S’il pouvait être prouvé que les organismes participent effectivement à la stabilisation des conditions de leur propre survie, ce serait une preuve de poids en faveur de l’hypothèse Gaïa.

Lovelock suggère par exemple que, dans un monde qui se réchauffe, les algues des océans émettraient davantage de gaz sulfureux afin de favoriser la production de nuages pour refroidir la Terre. D’intenses recherches sont actuellement poursuivies sur les interactions entre les océans et le climat. Lorsqu’il évoque la solidité de la Terre, Lovelock fait référence aux chocs massifs et répétés qu’elle a subis de l’espace et auxquels elle a survécu. Comparativement, la destruction de la nature par l’humanité lui semble représenter un « dérangement mineur ».

Même les trous dans la couche d’ozone ne le préoccuperaient guère si les cancers de la peau en étaient l’unique conséquence. Dans sa vision planétaire, tout fauteurs de trouble que nous soyons, nous ne représentons qu’une des espèces du monde vivant. Si nous n’apprenons pas à nous comporter écologiquement, il suggère que les autres espèces pourraient, inconsciemment et automatiquement, modifier le climat de la Terre de telle sorte que l’Homo sapiens y deviendrait importun ou ne pourrait pas y survivre.

L’Homo-écolo « primitif »

Lovelock n’a jamais joué le rôle de gourou que de nombreux Verts étaient prêts à lui faire endosser. Il en a au contraire dit assez pour se les mettre à dos.
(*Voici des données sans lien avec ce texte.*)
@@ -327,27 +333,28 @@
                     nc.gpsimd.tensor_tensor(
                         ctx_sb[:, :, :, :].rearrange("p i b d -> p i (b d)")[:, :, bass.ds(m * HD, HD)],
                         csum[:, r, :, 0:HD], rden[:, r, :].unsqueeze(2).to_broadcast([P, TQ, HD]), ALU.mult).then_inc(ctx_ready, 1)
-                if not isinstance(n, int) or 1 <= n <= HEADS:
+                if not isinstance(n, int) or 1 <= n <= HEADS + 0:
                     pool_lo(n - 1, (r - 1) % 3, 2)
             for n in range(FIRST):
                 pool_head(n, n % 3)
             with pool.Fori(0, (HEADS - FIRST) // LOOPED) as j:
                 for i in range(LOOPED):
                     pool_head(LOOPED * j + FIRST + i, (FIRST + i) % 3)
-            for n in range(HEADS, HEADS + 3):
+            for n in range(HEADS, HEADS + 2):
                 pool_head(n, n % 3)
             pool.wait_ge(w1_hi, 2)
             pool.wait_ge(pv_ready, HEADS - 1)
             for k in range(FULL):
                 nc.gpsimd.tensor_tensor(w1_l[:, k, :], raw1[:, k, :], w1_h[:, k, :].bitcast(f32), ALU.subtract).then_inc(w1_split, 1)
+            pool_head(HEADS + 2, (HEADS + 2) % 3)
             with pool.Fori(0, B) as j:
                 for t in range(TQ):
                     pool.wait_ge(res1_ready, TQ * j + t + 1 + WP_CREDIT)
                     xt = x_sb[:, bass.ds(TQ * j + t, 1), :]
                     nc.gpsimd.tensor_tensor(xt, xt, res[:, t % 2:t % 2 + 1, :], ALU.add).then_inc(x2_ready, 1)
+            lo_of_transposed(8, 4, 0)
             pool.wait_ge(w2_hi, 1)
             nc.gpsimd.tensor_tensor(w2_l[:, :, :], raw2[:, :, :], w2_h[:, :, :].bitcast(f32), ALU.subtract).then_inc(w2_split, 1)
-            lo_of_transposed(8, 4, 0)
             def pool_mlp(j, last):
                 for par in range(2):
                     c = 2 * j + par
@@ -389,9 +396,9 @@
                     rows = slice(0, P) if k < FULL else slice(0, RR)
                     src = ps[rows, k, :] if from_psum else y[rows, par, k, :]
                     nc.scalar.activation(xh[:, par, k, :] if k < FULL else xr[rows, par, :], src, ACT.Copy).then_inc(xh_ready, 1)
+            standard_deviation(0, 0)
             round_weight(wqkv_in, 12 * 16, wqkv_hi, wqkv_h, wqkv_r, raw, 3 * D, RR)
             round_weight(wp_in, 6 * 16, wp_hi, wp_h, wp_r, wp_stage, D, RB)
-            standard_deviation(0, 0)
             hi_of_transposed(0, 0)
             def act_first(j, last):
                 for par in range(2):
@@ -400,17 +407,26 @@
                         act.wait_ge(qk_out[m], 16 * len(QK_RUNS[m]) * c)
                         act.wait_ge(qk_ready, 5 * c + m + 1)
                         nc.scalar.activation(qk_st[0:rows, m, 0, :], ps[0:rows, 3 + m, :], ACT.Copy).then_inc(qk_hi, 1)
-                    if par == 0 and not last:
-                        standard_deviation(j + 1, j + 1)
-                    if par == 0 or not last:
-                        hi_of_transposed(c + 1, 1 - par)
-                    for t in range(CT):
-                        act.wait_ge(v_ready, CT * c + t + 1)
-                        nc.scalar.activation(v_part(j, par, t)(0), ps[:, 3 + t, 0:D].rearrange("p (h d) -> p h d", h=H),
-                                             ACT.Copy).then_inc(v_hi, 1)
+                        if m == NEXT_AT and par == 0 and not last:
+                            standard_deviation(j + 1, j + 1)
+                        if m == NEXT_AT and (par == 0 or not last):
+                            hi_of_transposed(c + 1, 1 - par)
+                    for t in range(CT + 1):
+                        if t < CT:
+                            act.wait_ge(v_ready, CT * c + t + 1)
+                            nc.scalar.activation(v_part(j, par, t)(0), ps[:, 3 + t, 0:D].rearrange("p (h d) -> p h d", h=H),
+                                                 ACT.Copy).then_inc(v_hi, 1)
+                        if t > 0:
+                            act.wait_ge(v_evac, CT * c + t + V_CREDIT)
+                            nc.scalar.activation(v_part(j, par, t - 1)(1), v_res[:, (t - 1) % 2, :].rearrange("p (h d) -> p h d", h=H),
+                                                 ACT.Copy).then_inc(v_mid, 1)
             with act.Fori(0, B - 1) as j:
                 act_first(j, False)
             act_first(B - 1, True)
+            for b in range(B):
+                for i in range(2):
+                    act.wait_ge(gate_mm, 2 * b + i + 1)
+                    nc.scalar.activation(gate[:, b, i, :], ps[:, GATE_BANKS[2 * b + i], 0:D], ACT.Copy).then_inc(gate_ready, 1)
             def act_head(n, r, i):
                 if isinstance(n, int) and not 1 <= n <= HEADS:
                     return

Parmi eux, il égratigne les « primitifs », à son avis incapables d’évoluer, qui jugent toute industrie intrinsèquement nuisible, polluante et spéculatrice .

« L’industrie nucléaire, écrit-il, est trop souvent considérée comme de nature diabolique par excellence. Ce déluge de propagande écologiste ne prend pas en compte cette évidence : si nous renoncions à notre civilisation industrielle, bien peu parmi nous survivraient ».

Il estime que les attitudes anti-industrielles sont allées à l’encontre des changements dont nous avons besoin. Il plaide en faveur de la nouvelle profession de « médecin planétaire » qui permettrait d’agir « empiriquement, en mécanicien » contre la pollution atmosphérique. Mais il a peu de temps à consacrer aux discours à la mode sur la nécessité de prendre en charge « l’intendance » de la Terre.

Il serait seulement prêt à accepter une mission pour l’humanité en tant que « délégué du personnel » de Gaïa. Il représenterait alors les autres formes de vie de la planète et se ferait le porte-parole des champignons et de l’humus aussi bien que « des nouveaux riches de notre planète, poissons, oiseaux et autres animaux ».